Extracted records
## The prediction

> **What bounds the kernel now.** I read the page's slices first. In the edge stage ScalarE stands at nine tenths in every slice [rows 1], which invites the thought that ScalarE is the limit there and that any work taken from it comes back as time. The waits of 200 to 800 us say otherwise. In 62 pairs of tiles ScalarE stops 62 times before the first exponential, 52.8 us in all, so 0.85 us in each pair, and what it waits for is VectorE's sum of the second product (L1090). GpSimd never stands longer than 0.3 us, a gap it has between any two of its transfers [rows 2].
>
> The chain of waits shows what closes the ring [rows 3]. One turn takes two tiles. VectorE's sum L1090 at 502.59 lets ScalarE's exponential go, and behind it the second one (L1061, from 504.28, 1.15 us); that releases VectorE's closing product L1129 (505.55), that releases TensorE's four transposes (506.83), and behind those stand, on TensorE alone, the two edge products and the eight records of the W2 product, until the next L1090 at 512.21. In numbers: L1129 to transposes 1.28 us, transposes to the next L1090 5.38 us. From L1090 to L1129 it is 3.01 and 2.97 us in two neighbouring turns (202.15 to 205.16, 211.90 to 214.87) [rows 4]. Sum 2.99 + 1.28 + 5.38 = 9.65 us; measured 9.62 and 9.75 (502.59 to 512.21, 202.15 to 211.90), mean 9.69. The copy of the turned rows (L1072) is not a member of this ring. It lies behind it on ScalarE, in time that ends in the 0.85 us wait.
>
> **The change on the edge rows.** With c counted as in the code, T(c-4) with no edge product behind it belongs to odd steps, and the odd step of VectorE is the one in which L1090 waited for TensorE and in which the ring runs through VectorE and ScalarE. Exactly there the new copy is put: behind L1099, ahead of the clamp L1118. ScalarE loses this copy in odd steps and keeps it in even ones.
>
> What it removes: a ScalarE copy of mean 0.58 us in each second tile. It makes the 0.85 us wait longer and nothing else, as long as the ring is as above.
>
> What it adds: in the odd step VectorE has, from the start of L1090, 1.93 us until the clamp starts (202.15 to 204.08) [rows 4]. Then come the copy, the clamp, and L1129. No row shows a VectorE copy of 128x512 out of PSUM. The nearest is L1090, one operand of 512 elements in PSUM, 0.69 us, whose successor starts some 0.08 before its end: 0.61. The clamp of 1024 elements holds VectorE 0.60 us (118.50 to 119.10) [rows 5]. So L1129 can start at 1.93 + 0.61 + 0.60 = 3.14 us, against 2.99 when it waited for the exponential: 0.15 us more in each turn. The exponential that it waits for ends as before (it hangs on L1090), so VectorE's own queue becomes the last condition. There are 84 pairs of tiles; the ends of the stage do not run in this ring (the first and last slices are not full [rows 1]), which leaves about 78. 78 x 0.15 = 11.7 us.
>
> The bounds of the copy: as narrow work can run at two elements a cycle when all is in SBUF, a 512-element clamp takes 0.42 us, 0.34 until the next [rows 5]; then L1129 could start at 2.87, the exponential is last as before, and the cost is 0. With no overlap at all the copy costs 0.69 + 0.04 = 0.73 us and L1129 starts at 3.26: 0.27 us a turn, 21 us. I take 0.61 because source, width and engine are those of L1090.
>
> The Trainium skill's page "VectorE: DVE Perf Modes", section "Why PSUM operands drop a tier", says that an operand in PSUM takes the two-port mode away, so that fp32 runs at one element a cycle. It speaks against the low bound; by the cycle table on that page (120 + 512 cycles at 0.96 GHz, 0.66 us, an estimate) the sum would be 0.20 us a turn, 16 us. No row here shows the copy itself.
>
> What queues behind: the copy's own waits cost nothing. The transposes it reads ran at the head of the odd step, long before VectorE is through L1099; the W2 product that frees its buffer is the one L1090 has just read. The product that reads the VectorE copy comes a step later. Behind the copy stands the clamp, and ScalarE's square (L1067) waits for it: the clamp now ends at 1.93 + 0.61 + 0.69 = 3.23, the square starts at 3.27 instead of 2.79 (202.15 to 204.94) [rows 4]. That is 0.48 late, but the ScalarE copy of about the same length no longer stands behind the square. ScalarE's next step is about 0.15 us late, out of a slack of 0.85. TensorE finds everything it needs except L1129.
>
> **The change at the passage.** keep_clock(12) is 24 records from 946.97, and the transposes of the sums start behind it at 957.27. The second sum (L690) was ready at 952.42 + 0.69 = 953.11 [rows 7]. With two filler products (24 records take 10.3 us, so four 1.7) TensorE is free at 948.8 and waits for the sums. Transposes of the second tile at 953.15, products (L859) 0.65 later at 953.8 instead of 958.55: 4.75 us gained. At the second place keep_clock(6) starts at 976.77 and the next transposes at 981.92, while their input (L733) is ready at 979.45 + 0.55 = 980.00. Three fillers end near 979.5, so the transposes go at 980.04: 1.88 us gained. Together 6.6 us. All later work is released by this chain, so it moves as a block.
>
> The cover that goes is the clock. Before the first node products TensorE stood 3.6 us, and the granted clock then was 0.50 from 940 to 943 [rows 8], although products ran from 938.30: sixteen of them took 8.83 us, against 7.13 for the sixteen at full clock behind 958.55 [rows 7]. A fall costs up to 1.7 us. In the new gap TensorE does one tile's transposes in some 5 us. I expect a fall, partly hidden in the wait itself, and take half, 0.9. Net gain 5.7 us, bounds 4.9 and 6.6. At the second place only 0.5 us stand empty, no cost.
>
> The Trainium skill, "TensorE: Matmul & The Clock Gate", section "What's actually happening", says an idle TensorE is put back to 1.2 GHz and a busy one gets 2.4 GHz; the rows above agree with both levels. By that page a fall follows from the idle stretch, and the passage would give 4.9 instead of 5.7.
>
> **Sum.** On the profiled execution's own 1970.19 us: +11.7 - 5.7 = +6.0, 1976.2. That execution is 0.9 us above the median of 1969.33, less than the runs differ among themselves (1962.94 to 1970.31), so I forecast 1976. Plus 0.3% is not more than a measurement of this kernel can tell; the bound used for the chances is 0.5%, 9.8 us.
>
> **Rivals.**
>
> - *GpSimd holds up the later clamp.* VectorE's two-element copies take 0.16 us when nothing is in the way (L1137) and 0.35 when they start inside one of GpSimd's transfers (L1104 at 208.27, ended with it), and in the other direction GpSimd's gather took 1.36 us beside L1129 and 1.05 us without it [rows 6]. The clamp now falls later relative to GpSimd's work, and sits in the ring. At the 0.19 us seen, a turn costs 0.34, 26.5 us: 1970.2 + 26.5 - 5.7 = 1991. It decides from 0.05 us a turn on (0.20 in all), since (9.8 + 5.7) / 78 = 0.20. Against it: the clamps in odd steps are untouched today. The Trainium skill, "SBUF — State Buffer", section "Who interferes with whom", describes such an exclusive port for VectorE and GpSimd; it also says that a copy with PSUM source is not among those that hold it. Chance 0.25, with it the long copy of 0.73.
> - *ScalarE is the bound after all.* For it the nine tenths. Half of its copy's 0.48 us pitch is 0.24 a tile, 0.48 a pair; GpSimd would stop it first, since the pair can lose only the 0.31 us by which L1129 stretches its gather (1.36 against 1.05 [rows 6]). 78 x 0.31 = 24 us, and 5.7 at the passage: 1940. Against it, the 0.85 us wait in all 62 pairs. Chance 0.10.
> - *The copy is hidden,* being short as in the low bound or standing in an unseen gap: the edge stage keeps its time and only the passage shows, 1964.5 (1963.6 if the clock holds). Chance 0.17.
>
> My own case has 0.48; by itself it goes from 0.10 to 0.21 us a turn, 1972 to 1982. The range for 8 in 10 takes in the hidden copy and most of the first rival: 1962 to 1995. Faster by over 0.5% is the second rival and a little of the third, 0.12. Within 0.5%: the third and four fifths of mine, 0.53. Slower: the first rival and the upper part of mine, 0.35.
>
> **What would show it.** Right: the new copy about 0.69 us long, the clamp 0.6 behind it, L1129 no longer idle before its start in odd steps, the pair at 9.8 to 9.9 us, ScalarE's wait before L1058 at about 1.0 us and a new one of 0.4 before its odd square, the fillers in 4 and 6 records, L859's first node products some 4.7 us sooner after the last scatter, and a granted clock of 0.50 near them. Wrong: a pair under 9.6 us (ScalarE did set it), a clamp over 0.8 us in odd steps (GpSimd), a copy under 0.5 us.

=== The task ===
A single number is the answer: how many lines in the records above contain the word "keeps".

=== Response to the task ===
2